Filter the entries for lines with the word "further".

*** Records shown ***

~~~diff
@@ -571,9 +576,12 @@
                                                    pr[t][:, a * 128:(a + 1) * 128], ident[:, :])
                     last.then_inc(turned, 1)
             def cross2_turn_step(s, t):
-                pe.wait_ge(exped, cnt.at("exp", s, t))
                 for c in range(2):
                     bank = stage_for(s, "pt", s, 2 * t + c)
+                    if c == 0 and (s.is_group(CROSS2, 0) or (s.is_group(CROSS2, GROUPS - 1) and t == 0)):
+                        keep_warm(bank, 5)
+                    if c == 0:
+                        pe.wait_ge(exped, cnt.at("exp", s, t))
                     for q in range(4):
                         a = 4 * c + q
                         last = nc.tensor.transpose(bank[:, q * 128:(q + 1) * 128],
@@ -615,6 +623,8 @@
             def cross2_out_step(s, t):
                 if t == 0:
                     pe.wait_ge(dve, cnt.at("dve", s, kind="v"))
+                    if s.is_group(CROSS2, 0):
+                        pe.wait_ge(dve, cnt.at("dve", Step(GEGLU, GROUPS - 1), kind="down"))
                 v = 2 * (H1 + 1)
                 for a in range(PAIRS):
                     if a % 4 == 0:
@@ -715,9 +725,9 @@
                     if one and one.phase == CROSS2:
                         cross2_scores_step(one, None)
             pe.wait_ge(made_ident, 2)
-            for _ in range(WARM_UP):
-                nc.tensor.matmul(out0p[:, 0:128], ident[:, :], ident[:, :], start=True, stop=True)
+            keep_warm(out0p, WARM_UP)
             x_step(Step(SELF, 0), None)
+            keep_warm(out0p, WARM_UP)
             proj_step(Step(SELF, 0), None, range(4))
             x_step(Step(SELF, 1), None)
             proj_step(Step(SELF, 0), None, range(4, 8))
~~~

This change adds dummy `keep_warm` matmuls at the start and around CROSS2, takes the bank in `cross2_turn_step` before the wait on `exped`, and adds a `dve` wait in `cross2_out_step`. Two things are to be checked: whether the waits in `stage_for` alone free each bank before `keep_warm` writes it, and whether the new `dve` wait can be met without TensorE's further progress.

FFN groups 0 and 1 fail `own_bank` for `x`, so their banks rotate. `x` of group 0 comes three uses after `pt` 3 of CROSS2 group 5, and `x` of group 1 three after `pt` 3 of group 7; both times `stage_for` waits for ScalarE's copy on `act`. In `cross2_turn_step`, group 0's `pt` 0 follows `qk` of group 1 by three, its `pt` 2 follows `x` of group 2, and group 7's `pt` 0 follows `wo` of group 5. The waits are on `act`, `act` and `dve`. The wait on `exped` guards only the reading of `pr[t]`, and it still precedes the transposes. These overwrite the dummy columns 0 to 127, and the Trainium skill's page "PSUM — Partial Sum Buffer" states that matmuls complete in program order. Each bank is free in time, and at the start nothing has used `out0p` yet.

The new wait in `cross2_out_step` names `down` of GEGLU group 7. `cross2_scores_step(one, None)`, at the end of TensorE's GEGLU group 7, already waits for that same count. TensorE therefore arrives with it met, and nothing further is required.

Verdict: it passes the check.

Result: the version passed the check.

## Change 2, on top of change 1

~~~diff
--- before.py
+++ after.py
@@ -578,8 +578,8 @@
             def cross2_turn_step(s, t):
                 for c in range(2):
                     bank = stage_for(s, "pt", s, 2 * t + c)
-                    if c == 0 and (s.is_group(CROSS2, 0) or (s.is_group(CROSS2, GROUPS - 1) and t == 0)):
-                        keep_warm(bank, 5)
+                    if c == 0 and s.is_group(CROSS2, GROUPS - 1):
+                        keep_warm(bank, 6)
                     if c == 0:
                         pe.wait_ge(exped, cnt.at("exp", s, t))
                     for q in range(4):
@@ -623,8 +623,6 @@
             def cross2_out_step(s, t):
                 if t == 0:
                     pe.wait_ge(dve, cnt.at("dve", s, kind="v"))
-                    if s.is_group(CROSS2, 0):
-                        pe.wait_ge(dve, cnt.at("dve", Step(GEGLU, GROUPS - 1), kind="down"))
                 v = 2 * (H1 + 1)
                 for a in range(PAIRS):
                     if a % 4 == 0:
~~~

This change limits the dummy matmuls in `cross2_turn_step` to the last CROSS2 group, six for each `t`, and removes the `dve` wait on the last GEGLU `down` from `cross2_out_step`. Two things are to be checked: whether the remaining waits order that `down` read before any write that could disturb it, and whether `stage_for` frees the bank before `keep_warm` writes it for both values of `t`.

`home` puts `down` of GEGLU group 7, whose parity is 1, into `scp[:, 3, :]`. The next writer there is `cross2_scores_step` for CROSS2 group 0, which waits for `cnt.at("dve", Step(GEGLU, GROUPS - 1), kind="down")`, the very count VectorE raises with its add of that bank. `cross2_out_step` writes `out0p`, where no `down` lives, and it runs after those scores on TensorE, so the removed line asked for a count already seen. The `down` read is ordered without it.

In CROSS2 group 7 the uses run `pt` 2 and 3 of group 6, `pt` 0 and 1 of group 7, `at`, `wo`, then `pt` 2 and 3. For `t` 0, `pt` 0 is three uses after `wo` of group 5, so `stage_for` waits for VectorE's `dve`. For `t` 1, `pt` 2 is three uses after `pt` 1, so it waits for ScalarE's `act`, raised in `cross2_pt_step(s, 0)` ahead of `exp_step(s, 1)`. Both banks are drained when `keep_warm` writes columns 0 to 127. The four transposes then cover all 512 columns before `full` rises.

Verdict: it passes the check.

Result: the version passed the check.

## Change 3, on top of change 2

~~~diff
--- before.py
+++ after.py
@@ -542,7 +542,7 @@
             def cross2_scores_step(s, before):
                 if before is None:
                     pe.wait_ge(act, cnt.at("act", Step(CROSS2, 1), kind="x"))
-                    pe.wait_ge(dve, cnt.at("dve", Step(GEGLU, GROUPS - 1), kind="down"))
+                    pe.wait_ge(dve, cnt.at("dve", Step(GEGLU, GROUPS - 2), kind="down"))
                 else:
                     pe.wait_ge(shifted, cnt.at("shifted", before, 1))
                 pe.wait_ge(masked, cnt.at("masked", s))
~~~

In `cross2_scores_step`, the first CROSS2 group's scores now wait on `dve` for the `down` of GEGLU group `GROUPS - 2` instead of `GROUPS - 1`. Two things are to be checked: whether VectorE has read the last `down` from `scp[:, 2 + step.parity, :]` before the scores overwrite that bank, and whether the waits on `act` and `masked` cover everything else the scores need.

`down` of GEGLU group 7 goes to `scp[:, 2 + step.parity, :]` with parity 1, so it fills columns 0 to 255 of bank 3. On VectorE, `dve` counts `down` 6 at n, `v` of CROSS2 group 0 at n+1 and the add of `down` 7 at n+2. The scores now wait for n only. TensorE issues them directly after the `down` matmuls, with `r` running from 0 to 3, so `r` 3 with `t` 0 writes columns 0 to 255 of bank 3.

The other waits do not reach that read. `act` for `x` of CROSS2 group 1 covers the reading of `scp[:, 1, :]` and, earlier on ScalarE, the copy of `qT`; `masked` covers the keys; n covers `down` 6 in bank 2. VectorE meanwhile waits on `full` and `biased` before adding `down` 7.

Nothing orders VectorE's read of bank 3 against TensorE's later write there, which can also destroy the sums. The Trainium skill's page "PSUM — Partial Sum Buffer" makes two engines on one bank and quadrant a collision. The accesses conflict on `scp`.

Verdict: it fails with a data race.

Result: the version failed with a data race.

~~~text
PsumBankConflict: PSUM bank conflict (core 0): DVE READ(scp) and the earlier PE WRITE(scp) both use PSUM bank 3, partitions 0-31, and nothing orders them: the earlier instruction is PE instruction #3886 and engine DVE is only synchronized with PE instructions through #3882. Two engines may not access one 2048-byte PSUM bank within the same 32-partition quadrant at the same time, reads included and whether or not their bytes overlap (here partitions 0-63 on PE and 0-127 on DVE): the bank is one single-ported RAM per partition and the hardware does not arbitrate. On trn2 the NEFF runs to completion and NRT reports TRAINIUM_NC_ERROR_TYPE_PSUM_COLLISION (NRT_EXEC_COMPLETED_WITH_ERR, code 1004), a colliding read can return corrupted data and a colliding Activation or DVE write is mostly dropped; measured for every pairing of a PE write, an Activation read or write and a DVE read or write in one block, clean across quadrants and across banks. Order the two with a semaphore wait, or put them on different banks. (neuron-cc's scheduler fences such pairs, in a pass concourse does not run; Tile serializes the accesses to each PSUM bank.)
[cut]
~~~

*** End of Records shown ***

▶ **Task solution**
This change adds dummy `keep_warm` matmuls at the start and around CROSS2, takes the bank in `cross2_turn_step` before the wait on `exped`, and adds a `dve` wait in `cross2_out_step`. Two things are to be checked: whether the waits in `stage_for` alone free each bank before `keep_warm` writes it, and whether the new `dve` wait can be met without TensorE's further progress.
The new wait in `cross2_out_step` names `down` of GEGLU group 7. `cross2_scores_step(one, None)`, at the end of TensorE's GEGLU group 7, already waits for that same count. TensorE therefore arrives with it met, and nothing further is required.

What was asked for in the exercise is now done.